EXERCISE AIM:
Retype, word for word, every line from the one holding "perm = jnp.concatenate([jnp.arange(1, G), jnp.arange(1)])" through the one holding "wq = jnp.clip((weight" in the entries below, both included, and only those lines.

** EXTRACTED MATERIAL follows **

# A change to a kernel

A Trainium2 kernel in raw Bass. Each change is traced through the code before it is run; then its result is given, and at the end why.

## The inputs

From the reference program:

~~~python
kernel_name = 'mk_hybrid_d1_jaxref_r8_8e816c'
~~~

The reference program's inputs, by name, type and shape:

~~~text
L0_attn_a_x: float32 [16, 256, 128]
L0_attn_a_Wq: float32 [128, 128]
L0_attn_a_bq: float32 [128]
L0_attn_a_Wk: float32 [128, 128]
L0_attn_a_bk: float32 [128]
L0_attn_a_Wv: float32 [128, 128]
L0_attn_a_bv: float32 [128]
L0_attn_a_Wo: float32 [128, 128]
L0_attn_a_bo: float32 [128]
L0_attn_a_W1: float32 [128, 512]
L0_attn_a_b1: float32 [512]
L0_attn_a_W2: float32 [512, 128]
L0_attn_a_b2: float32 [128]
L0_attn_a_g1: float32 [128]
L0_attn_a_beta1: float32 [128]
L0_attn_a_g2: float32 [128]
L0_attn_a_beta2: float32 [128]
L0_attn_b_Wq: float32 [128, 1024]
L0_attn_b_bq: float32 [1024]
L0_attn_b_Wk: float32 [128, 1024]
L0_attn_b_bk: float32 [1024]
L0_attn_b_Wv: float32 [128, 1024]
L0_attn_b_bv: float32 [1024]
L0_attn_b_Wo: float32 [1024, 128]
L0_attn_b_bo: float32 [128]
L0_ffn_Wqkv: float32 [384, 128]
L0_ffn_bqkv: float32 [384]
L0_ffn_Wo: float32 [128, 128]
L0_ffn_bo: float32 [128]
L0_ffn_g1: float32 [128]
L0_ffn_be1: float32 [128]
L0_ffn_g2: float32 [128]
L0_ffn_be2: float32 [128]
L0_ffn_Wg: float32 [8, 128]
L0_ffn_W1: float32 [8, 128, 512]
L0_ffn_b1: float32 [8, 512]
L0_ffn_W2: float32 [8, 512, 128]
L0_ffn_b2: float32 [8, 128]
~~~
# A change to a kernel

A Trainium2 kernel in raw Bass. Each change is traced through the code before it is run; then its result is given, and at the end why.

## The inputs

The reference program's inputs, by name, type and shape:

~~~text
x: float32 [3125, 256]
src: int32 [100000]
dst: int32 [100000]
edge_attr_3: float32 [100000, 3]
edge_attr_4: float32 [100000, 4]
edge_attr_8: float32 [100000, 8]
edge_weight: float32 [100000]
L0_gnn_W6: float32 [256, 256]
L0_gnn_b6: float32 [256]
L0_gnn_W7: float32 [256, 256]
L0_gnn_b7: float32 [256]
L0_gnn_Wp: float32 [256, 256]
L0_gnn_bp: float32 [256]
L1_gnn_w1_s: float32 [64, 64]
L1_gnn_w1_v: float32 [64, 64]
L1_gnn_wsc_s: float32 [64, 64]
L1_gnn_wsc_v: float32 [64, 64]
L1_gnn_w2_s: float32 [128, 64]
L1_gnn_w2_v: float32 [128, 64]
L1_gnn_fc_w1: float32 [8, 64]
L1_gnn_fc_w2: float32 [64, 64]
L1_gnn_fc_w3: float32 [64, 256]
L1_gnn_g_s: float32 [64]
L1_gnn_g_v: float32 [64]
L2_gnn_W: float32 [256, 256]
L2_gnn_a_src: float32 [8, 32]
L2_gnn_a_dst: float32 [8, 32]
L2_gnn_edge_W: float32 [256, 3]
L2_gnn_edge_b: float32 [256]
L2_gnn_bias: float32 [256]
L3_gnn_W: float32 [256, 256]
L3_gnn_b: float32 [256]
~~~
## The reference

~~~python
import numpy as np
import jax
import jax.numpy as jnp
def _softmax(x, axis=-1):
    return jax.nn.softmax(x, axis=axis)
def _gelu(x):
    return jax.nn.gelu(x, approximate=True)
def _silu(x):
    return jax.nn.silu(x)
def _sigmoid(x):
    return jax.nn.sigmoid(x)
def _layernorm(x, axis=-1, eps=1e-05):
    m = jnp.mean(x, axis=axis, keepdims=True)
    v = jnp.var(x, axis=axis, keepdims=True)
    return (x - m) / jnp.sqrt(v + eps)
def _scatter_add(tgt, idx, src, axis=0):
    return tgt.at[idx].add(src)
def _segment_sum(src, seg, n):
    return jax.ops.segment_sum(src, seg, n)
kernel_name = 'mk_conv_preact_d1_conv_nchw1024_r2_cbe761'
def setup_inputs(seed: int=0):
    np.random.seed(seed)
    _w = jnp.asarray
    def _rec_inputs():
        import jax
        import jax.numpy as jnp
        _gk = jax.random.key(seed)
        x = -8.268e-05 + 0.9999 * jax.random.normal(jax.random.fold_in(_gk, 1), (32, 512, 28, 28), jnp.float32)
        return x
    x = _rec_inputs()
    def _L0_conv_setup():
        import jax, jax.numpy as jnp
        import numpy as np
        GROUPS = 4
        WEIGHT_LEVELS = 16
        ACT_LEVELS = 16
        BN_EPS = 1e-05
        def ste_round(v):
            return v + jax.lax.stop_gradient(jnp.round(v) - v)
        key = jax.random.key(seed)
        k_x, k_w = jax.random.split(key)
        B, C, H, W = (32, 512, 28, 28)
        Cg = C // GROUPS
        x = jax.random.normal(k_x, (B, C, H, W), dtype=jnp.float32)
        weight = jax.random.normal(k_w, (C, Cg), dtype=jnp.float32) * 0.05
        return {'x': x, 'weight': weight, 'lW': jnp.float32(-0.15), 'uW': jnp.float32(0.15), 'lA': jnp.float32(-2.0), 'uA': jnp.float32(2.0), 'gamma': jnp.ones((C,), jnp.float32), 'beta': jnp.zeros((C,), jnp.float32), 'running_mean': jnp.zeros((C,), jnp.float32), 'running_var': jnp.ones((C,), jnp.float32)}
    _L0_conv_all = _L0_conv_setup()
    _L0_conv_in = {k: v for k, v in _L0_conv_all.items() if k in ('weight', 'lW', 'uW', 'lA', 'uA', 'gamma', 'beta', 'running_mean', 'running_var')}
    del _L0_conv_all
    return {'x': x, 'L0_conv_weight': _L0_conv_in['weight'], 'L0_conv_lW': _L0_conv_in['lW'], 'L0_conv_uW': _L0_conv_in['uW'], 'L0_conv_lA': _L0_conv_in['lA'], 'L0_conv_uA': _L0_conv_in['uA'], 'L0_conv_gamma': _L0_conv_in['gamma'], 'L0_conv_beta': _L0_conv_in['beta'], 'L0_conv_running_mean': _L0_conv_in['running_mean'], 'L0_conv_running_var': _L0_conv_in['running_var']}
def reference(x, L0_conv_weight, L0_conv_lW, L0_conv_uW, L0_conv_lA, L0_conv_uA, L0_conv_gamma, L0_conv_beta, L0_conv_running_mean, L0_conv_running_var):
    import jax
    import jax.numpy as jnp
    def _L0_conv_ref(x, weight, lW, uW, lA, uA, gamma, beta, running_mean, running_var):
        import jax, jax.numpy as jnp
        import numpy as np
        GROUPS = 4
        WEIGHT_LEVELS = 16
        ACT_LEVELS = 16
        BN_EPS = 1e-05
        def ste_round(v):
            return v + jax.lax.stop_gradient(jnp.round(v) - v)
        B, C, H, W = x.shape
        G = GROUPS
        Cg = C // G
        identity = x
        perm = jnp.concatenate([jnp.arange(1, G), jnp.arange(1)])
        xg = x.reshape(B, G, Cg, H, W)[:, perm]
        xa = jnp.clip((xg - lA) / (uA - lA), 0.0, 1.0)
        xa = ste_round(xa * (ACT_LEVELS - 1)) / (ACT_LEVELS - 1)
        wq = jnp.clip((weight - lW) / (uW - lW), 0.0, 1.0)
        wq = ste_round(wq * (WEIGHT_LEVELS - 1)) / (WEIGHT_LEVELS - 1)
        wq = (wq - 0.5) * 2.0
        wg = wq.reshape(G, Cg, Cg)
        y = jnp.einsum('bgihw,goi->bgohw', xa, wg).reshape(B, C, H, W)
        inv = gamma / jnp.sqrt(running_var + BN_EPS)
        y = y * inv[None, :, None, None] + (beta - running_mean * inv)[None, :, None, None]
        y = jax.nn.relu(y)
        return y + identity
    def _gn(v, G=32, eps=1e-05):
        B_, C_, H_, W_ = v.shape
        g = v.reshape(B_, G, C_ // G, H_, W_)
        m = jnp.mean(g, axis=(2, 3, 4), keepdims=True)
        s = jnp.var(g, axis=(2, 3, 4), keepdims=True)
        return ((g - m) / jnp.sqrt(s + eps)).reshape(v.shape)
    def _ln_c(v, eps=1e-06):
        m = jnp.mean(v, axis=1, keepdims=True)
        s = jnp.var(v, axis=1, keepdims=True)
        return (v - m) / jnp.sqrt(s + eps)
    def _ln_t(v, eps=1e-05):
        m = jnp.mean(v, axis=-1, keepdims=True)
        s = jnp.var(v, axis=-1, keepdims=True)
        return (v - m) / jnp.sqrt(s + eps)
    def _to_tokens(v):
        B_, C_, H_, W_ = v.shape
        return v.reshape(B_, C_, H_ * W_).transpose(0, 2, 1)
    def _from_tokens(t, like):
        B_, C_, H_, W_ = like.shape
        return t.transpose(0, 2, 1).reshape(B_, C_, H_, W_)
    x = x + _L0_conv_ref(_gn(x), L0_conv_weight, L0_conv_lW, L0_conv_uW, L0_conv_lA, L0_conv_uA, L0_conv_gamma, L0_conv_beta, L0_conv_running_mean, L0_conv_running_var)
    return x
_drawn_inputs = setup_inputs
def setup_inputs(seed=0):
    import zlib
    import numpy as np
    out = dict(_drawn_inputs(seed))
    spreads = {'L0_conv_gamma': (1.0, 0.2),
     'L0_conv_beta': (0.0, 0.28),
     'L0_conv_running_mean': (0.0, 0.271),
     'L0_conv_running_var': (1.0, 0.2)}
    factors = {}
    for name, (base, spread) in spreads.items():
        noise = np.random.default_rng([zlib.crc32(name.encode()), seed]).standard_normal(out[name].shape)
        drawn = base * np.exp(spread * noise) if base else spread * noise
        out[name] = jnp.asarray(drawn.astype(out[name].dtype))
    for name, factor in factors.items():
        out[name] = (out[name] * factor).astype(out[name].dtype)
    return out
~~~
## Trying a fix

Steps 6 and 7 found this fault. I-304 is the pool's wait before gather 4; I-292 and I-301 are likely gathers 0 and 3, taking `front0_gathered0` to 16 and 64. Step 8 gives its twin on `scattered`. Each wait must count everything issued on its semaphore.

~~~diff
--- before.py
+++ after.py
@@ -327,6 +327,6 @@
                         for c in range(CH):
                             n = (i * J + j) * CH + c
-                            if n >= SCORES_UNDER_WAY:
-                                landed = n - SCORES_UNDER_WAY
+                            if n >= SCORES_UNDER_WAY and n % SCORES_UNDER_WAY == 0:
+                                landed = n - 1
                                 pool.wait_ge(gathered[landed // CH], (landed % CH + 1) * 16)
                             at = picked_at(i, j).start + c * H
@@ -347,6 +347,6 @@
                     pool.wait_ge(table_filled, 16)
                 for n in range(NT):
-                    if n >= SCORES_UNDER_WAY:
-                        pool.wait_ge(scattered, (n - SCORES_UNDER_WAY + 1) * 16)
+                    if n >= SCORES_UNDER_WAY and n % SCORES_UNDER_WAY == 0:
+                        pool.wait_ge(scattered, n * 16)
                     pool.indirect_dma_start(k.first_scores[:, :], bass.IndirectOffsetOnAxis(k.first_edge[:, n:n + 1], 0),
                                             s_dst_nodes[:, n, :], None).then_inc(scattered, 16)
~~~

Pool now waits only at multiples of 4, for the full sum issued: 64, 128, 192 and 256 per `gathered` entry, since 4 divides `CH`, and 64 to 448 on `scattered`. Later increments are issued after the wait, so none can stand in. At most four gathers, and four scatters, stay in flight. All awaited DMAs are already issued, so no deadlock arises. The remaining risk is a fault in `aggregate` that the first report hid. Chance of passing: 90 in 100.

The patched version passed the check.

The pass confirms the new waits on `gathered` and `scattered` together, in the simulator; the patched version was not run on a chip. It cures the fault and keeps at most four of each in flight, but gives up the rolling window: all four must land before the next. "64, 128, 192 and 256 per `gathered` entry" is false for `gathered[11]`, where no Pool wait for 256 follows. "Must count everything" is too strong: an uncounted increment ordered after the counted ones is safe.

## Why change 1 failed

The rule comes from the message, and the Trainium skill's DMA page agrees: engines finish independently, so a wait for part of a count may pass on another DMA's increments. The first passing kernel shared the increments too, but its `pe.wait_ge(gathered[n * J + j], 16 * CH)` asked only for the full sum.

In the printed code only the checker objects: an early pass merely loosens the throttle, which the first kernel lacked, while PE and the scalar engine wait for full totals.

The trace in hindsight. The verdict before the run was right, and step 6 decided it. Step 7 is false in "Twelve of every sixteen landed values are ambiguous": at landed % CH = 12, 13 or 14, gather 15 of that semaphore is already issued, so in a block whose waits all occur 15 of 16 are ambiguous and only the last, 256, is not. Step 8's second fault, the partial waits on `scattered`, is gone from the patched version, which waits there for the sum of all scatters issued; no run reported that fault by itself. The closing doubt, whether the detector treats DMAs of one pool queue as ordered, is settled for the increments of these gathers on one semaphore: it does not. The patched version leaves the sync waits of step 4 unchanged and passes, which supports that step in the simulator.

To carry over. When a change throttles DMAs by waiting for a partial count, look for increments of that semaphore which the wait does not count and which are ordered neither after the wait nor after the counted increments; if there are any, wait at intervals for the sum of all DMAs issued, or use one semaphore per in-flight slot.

** End of EXTRACTED MATERIAL **

SOLUTION FOR THIS EXERCISE:
        perm = jnp.concatenate([jnp.arange(1, G), jnp.arange(1)])
        xg = x.reshape(B, G, Cg, H, W)[:, perm]
        xa = jnp.clip((xg - lA) / (uA - lA), 0.0, 1.0)
        xa = ste_round(xa * (ACT_LEVELS - 1)) / (ACT_LEVELS - 1)
        wq = jnp.clip((weight - lW) / (uW - lW), 0.0, 1.0)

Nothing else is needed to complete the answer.